料理の下拵えをする手を止めて、ありすたちの所へやって来る。

「今日もゆっくりできたか?」

「ええ、とかいはないちにちだったわ」

「お前たちは幸せか?」

「ええ、とてもしあわせよ。ねぇ、おちびちゃん?」

「「しょうだよ!!」」

「…どれくらい幸せだ?」

「とっても、とってもしあわせだわ。
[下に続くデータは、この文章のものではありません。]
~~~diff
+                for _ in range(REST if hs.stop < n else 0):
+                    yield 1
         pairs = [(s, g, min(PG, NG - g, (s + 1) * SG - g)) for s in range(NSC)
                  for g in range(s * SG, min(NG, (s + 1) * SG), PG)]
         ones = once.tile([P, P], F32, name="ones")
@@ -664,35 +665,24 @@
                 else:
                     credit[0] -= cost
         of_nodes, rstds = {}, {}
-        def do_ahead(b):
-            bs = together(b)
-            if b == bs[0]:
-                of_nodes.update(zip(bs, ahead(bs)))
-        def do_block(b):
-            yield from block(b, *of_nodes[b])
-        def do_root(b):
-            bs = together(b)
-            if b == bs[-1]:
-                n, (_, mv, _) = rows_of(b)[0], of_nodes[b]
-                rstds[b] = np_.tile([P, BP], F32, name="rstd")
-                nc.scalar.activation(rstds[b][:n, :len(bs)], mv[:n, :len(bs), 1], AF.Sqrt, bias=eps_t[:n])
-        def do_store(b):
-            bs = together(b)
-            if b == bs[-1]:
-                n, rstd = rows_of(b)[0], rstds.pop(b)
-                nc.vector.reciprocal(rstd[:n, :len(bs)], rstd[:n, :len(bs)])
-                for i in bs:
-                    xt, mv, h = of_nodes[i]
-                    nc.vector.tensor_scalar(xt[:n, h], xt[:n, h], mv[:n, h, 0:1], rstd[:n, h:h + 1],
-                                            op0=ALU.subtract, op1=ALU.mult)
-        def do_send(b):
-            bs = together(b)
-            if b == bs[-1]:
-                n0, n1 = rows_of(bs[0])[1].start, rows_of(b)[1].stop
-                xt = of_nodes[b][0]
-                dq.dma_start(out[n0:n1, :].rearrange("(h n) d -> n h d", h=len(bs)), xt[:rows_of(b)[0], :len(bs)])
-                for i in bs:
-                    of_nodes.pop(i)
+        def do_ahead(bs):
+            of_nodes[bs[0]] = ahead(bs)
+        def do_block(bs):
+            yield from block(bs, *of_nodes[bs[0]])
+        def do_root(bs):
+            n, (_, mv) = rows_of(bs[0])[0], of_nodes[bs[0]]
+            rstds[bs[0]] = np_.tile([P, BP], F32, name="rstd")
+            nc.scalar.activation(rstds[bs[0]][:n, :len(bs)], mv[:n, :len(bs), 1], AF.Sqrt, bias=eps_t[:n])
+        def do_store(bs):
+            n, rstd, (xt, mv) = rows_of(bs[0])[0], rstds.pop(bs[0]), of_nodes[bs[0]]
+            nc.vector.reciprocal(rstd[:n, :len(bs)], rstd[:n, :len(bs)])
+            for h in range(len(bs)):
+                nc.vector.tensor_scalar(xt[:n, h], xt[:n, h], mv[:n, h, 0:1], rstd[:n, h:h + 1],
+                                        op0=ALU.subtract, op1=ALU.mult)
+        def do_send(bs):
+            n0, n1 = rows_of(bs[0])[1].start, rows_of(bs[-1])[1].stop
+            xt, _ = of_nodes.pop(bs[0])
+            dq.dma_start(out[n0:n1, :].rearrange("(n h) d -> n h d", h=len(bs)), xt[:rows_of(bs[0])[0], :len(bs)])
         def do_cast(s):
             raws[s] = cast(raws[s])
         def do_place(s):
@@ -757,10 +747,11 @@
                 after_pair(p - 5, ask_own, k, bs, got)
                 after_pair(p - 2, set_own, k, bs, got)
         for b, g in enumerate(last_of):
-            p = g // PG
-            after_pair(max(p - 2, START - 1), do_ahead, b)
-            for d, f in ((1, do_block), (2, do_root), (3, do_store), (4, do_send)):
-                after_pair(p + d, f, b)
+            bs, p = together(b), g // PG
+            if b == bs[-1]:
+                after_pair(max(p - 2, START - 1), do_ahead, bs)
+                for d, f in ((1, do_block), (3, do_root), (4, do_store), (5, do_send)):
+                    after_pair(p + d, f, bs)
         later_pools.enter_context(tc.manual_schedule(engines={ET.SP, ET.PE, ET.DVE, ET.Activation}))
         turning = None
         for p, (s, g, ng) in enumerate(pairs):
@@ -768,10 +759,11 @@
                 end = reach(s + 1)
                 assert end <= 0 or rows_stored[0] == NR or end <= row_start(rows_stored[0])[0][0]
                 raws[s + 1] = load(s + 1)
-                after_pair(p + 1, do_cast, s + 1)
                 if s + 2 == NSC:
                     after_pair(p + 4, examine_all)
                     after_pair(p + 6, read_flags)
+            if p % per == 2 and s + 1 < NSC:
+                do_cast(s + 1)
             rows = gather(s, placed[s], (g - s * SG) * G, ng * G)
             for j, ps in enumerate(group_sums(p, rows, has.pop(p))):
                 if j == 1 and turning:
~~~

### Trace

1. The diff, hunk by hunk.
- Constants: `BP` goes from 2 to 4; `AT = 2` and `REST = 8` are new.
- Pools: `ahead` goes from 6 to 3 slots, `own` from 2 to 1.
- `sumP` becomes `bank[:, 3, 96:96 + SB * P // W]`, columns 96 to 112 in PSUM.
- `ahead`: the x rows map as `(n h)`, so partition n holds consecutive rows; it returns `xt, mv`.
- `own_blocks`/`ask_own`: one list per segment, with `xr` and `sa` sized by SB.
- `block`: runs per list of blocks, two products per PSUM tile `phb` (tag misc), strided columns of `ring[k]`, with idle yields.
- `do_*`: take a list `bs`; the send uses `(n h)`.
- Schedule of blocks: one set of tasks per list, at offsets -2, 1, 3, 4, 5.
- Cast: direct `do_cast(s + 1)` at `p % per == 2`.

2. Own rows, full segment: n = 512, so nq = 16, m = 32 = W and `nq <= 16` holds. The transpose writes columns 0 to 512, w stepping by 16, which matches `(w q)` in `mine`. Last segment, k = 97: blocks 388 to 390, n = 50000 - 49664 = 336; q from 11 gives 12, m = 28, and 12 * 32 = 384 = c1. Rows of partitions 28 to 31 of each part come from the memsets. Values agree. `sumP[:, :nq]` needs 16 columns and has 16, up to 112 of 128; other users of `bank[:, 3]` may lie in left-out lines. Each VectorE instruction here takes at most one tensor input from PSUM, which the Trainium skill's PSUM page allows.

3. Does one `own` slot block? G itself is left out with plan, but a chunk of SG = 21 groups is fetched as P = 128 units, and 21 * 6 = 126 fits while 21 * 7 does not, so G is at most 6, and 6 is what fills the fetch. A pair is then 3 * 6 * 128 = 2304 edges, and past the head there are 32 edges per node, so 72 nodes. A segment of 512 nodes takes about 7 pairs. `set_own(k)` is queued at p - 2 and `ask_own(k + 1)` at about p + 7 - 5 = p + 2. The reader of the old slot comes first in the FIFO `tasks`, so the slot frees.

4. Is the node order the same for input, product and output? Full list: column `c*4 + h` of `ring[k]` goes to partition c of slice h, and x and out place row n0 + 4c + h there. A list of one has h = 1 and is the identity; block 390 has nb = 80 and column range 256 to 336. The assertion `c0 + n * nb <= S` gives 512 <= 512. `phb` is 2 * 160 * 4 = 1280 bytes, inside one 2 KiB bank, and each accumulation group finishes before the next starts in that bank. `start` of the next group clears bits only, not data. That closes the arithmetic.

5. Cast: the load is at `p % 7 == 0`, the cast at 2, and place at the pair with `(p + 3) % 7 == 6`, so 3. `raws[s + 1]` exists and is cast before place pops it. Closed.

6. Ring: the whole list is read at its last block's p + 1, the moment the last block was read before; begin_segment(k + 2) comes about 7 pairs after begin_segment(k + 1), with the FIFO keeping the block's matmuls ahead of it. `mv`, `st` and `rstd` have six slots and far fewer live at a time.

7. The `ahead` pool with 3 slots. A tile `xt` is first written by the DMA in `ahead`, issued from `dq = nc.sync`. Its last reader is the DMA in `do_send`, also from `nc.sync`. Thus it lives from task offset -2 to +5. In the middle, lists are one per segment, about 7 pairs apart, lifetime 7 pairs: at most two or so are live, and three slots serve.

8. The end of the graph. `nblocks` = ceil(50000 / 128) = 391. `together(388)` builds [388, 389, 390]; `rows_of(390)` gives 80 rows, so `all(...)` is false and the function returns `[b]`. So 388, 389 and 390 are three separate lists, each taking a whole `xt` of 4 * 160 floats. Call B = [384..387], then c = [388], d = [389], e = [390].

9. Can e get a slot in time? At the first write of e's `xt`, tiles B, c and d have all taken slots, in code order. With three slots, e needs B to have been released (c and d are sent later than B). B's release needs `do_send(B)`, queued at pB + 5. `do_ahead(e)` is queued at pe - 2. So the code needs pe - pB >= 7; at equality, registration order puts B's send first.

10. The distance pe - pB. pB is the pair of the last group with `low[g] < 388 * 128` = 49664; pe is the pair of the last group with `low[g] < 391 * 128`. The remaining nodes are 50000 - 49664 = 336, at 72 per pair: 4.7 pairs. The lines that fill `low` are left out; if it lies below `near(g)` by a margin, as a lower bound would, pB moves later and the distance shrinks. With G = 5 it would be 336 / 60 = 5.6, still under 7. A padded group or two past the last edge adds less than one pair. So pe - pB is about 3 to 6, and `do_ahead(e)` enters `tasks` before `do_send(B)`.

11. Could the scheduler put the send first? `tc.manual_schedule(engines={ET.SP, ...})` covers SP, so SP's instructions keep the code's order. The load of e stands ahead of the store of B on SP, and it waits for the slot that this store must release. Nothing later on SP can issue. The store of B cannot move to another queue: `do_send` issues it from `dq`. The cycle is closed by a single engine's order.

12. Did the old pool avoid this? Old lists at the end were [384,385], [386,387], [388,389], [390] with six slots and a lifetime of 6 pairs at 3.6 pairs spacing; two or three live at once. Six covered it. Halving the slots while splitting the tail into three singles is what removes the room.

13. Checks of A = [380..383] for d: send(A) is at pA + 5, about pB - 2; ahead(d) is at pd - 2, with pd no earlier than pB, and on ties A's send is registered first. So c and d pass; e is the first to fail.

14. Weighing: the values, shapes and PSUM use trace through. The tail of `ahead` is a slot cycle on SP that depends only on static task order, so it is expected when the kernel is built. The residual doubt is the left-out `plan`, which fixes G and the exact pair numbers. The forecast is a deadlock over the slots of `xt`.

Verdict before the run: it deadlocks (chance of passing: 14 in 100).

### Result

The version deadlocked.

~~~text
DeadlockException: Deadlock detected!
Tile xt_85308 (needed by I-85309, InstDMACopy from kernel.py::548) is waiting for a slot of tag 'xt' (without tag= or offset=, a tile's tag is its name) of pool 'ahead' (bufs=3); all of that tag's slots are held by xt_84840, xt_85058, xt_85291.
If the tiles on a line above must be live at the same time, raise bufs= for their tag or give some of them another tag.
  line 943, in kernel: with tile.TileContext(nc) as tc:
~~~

だから…」

「だから…?」



「おにいさんのこと、これからもずっとゆっくりさせてあげるわね!」

「「あげりゅわにぇ!!」」













グチャッ。



妹ありすの体が潰れ、親ありすと姉ありすの顔にカスタードが飛び散った。

((…え……?))

笑顔のまま固まるありすたち。

妹ありすがいた所には、1本の腕が垂直に突き立っている。
その腕の持ち主は、



「その言葉を…ずっと…待ってたぞ…!」

冷たい瞳でありすたちを見下ろしていた。





  *  *  *   *  *  *   *  *  *





私はゆっくりを飼っていた。
種類はまりさ。
少し生意気なところもあったが、純粋で心優しいゆっくりだった。
まりさとの想い出はたくさんあるが、それを語るのはよそう。
私が耐えられなくなるからだ。
まりさは家族同然の存在だった、とだけ言っておく。



あの日。
出張から帰った私を待っていたのは、割れた窓ガラス、眠っている野良ゆっくりのありすたち。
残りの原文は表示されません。